In a further aspect, a water filtration system for removing contaminants from water is provided. The water filtration system includes a filter cartridge configured to receive unfiltered water. The filter cartridge includes a housing defining a chamber, at least one inlet opening through a top portion of the housing and at least one outlet opening through a bottom portion of the housing. At least one adsorption medium is contained within the chamber. The at least one adsorption medium is configured to adsorb insoluble colloidal lead to facilitate removing insoluble colloidal lead from the water.
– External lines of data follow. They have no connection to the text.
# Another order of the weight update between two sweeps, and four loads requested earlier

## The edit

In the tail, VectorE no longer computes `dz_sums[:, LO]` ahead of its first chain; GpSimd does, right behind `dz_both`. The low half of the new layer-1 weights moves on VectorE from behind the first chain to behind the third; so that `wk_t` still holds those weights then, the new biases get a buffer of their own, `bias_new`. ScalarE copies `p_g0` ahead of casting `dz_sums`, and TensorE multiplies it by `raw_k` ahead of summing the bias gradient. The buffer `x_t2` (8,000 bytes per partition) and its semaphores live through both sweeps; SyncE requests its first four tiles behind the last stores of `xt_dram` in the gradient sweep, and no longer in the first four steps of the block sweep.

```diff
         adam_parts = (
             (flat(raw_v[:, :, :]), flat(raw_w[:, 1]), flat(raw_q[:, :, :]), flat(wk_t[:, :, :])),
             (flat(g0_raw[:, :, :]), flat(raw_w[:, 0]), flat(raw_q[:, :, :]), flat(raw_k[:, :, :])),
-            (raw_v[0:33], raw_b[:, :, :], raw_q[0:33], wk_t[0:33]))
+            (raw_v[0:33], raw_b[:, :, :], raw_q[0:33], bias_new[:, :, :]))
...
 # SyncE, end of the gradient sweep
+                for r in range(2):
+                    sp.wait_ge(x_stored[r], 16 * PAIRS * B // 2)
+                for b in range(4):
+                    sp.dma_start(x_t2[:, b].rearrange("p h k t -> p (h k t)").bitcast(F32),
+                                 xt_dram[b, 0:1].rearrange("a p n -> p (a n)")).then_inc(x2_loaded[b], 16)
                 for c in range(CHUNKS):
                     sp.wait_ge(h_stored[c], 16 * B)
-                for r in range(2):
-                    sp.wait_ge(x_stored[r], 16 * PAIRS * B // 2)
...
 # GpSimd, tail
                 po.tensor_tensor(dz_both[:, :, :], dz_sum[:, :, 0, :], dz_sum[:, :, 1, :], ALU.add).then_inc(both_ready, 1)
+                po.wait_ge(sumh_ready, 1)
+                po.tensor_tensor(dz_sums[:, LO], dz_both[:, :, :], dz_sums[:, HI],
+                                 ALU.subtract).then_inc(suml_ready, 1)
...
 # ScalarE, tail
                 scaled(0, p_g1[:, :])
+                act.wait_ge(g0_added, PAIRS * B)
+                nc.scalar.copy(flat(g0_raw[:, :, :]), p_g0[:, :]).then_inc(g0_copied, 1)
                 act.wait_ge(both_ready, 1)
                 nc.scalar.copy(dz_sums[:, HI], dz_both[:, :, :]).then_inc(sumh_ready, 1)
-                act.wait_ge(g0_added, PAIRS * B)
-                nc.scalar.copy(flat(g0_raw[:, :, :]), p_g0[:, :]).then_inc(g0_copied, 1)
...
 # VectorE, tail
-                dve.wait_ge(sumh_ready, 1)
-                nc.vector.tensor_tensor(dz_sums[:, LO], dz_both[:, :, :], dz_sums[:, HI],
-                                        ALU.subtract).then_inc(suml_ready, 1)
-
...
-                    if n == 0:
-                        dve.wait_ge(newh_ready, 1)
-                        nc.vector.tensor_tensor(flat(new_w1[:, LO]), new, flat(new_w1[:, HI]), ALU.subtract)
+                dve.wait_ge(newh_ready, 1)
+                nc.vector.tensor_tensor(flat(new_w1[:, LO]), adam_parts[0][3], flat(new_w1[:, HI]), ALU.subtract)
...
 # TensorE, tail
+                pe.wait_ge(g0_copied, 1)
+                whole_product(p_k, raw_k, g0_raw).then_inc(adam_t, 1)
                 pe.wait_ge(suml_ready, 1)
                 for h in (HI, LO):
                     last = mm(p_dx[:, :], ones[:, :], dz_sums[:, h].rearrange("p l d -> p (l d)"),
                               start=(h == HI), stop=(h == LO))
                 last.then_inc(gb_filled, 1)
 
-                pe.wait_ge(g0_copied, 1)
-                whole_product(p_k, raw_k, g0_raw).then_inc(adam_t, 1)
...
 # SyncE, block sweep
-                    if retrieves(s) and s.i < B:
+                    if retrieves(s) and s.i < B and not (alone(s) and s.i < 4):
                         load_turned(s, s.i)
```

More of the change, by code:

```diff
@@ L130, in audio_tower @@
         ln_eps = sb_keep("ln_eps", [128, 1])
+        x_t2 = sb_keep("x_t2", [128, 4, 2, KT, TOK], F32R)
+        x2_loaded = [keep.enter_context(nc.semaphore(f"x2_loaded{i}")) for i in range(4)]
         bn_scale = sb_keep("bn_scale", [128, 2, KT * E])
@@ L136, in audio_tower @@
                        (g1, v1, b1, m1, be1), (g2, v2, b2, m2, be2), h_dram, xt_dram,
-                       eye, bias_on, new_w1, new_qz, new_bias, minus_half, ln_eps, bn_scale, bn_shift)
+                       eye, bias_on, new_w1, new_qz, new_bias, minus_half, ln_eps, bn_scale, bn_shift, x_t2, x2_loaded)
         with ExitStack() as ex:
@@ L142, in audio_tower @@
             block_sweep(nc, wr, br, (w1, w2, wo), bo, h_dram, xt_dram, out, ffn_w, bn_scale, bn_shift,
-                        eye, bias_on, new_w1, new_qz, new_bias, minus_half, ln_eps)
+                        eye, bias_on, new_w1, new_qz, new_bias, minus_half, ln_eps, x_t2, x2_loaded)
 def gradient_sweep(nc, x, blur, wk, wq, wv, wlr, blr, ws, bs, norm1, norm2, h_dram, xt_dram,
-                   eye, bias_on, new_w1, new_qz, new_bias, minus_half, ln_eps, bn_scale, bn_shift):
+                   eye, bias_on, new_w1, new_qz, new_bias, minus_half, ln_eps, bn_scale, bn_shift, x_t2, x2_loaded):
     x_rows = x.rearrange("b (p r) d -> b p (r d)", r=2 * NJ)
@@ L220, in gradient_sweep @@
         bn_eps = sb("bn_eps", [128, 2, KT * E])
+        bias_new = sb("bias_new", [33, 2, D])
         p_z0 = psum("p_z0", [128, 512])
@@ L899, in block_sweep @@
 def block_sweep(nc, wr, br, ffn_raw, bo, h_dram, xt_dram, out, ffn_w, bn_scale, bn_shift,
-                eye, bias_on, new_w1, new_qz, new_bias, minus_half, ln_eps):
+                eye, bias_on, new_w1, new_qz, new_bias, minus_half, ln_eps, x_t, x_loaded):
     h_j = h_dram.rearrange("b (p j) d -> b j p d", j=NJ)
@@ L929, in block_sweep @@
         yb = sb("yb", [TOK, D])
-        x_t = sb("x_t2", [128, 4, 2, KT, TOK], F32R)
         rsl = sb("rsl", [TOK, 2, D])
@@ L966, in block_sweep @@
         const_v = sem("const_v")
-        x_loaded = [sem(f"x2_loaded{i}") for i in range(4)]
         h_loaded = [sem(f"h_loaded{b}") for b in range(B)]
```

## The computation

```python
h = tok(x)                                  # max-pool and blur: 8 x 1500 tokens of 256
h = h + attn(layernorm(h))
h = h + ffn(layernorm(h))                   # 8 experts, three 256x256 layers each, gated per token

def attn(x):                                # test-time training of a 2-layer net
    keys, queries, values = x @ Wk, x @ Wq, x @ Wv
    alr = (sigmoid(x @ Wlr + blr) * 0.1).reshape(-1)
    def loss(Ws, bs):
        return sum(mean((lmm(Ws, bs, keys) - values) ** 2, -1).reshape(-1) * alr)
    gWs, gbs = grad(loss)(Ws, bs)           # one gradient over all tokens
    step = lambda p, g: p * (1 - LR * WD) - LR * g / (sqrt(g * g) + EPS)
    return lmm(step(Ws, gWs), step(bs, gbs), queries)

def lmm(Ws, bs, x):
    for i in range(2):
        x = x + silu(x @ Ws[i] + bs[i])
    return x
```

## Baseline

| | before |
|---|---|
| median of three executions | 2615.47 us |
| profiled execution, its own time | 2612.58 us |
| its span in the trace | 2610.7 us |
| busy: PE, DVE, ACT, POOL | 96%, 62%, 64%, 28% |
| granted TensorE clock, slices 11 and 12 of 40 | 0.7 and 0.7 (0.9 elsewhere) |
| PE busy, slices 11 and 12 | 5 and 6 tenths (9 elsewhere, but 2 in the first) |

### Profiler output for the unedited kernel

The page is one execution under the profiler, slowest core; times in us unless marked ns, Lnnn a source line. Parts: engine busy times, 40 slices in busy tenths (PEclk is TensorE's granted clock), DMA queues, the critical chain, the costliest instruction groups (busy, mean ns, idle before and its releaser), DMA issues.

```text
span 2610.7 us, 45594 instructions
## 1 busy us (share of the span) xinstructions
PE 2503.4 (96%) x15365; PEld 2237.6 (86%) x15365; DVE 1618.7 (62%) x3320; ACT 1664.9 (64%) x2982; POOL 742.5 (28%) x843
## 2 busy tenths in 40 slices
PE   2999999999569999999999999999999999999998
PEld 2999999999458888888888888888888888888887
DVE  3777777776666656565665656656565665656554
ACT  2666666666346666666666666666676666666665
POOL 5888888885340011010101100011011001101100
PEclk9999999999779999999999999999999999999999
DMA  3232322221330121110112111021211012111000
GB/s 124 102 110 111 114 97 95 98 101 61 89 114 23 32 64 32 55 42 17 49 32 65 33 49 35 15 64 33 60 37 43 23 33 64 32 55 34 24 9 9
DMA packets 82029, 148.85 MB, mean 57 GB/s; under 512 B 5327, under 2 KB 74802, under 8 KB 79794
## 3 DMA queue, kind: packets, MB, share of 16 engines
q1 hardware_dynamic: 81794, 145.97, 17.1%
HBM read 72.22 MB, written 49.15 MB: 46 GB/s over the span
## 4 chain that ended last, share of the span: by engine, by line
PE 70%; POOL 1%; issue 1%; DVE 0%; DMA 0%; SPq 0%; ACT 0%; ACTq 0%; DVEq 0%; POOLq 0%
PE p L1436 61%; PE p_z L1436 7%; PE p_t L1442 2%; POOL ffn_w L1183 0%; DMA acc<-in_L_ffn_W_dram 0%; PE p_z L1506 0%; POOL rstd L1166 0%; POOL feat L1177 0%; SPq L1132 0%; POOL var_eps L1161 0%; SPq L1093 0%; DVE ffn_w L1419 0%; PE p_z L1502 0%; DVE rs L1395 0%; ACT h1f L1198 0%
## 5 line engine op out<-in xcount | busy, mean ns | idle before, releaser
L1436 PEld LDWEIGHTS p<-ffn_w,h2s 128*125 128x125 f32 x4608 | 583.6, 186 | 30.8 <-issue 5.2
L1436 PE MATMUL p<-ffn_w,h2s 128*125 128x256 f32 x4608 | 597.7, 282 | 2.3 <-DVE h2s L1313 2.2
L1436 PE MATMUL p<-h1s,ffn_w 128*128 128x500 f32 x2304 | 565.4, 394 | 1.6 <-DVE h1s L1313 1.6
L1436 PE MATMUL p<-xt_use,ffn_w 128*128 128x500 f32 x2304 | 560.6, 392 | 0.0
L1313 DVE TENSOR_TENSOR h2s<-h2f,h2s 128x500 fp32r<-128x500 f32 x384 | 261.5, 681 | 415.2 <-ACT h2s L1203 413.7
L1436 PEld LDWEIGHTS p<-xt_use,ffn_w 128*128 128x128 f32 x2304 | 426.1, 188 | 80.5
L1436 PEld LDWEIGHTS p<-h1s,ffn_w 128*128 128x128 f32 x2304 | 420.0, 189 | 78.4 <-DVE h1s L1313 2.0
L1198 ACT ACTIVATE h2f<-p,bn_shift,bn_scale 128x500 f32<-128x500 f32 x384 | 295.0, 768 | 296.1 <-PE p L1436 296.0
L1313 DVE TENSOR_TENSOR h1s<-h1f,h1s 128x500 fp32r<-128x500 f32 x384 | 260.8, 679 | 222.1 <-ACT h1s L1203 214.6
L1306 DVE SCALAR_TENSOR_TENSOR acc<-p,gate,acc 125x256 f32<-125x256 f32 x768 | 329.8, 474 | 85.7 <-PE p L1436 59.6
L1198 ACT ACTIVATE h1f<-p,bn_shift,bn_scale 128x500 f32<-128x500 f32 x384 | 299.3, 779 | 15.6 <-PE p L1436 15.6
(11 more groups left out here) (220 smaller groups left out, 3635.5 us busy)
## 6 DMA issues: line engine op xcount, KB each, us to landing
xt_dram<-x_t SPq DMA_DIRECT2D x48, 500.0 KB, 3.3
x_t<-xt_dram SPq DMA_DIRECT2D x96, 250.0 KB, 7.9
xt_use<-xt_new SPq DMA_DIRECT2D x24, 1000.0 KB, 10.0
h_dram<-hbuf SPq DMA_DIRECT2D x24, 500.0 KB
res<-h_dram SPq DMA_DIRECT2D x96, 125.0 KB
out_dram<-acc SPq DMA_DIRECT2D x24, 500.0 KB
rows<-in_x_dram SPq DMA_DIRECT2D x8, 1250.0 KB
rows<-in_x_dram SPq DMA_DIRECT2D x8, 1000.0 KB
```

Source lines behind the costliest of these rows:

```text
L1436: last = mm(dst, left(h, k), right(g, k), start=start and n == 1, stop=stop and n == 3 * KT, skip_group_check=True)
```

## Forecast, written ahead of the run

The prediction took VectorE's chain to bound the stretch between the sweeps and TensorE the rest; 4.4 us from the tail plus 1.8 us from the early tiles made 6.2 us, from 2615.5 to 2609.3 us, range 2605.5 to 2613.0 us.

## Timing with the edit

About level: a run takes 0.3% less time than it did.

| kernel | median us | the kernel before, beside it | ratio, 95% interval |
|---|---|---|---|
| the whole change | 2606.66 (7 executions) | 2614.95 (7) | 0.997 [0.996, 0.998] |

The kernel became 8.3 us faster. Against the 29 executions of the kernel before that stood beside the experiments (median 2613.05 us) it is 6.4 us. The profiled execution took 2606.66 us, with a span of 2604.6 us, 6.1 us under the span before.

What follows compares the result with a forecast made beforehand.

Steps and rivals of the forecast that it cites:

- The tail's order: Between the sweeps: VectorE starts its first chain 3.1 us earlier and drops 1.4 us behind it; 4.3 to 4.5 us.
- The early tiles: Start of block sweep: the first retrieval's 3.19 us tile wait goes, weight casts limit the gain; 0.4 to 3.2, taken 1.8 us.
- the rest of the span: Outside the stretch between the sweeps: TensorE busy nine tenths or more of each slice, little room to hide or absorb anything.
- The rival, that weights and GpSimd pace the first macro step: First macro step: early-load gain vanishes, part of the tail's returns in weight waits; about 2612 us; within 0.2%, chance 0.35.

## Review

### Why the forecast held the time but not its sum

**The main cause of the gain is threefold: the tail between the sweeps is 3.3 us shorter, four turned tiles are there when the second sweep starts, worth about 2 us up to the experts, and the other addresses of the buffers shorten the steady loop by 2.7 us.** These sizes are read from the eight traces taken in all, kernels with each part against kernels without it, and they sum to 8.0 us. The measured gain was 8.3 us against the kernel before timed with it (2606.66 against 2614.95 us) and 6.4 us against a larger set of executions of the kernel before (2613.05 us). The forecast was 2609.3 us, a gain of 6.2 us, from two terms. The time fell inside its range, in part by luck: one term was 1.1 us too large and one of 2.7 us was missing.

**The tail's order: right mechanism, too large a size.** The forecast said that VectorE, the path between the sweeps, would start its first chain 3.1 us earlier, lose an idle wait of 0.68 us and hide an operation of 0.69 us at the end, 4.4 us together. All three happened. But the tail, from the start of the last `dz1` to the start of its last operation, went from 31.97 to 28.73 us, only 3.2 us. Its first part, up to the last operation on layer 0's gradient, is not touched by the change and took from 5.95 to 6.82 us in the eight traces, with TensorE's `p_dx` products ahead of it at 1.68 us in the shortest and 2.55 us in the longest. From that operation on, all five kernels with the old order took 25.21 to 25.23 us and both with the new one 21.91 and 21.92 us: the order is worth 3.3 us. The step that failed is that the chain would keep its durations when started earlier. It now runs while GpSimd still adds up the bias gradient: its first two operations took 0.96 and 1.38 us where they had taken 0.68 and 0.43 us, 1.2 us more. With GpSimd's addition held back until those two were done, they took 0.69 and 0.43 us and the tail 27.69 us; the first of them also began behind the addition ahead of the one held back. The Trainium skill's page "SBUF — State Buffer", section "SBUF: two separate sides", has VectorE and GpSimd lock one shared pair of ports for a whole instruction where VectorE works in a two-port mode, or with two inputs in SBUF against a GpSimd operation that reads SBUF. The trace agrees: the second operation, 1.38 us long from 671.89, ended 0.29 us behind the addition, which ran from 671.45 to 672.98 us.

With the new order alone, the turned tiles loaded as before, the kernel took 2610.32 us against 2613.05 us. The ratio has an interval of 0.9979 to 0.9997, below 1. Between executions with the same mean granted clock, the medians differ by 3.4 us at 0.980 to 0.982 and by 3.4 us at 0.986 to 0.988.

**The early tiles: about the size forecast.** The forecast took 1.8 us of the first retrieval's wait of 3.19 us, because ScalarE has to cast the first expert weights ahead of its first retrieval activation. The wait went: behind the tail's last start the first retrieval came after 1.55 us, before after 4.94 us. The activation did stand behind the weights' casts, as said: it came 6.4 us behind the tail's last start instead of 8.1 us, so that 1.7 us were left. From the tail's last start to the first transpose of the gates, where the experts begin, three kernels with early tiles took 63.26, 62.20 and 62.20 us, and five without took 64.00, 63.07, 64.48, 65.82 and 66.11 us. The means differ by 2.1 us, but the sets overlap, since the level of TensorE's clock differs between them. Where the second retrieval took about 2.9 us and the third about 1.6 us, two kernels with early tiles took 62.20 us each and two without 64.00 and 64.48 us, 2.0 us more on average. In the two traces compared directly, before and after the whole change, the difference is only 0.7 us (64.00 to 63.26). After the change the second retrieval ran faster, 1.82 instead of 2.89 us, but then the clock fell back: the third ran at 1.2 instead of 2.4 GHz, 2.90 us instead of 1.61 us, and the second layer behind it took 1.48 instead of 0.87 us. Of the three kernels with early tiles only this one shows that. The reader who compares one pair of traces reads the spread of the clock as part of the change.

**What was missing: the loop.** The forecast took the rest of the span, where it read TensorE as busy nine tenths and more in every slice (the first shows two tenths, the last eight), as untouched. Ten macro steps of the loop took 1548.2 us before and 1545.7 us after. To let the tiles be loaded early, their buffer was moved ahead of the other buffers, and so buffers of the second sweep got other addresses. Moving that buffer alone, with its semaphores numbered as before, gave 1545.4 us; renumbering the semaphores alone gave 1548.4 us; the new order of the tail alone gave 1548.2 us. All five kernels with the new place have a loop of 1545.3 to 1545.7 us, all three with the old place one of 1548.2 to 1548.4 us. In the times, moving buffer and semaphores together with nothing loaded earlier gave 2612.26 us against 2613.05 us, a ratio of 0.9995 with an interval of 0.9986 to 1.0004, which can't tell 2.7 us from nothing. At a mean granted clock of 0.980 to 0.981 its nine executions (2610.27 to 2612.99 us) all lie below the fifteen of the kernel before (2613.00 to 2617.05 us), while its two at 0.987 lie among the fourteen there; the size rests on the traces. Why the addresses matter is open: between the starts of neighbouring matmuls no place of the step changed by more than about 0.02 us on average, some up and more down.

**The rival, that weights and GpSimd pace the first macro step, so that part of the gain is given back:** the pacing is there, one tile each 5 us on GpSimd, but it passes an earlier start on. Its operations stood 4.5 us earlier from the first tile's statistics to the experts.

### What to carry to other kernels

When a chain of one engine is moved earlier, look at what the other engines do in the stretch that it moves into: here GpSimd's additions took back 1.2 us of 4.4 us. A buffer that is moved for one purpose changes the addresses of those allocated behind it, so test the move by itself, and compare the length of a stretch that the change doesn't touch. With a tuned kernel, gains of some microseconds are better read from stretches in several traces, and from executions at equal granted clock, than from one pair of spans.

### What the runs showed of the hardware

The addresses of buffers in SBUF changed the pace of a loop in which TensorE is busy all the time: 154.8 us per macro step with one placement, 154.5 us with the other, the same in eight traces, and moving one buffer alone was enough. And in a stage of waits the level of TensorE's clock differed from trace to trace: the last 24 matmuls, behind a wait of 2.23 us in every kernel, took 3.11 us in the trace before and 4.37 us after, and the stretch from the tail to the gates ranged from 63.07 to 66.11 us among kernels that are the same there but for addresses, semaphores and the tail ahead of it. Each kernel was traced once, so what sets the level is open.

In a further aspect, a method is provided for removing contaminants from water. The method includes operatively coupling a filter cartridge to a reservoir configured to supply water to the filter cartridge. The filter cartridge includes a housing defining a chamber, at least one inlet opening through a top portion of the housing and at least one outlet opening through a bottom portion of the housing. The filter cartridge also includes a negatively charged adsorption medium and a positively charged adsorption medium contained within the chamber. The water is directed to flow into the chamber through the at least one inlet opening. Positively charged soluble lead is adsorbed onto the negatively charged adsorption medium as the water flows through the chamber to facilitate removing soluble lead from the water. Negatively charged insoluble colloidal lead is adsorbed onto the positively charged adsorption medium as the water flows through the chamber to facilitate removing negatively charged insoluble lead from the water.

BRIEF DESCRIPTION OF THE DRAWINGS

FIG. 1 is a schematic side view of an exemplary filter cartridge.

FIG. 2 is a schematic top view of the filter cartridge shown in FIG. 1.

FIG. 3 is a schematic bottom view of the filter cartridge shown in FIG. 1.

DETAILED DESCRIPTION OF THE INVENTION

The present invention provides a system and method for removing both soluble lead and insoluble lead and other contaminants from water supplied by a water source to provide filtered water suitable for consumption. By directing the source water through a pitcher filter cartridge, soluble lead and insoluble colloidal or particulate lead, as well as other undesirable contaminants including, without limitation, arsenic, chlorine, taste and/or odors, are removed from the source water to provide filtered water suitable for consumption. The source water enters the filter cartridge through a plurality of inlet openings defined through a top portion of the filter cartridge, such as through a top surface and/or sidewall of the filter cartridge, and exits the filter cartridge through a bottom portion of the filter cartridge, such as through a plurality of outlet openings defined through a bottom surface of the filter cartridge housing.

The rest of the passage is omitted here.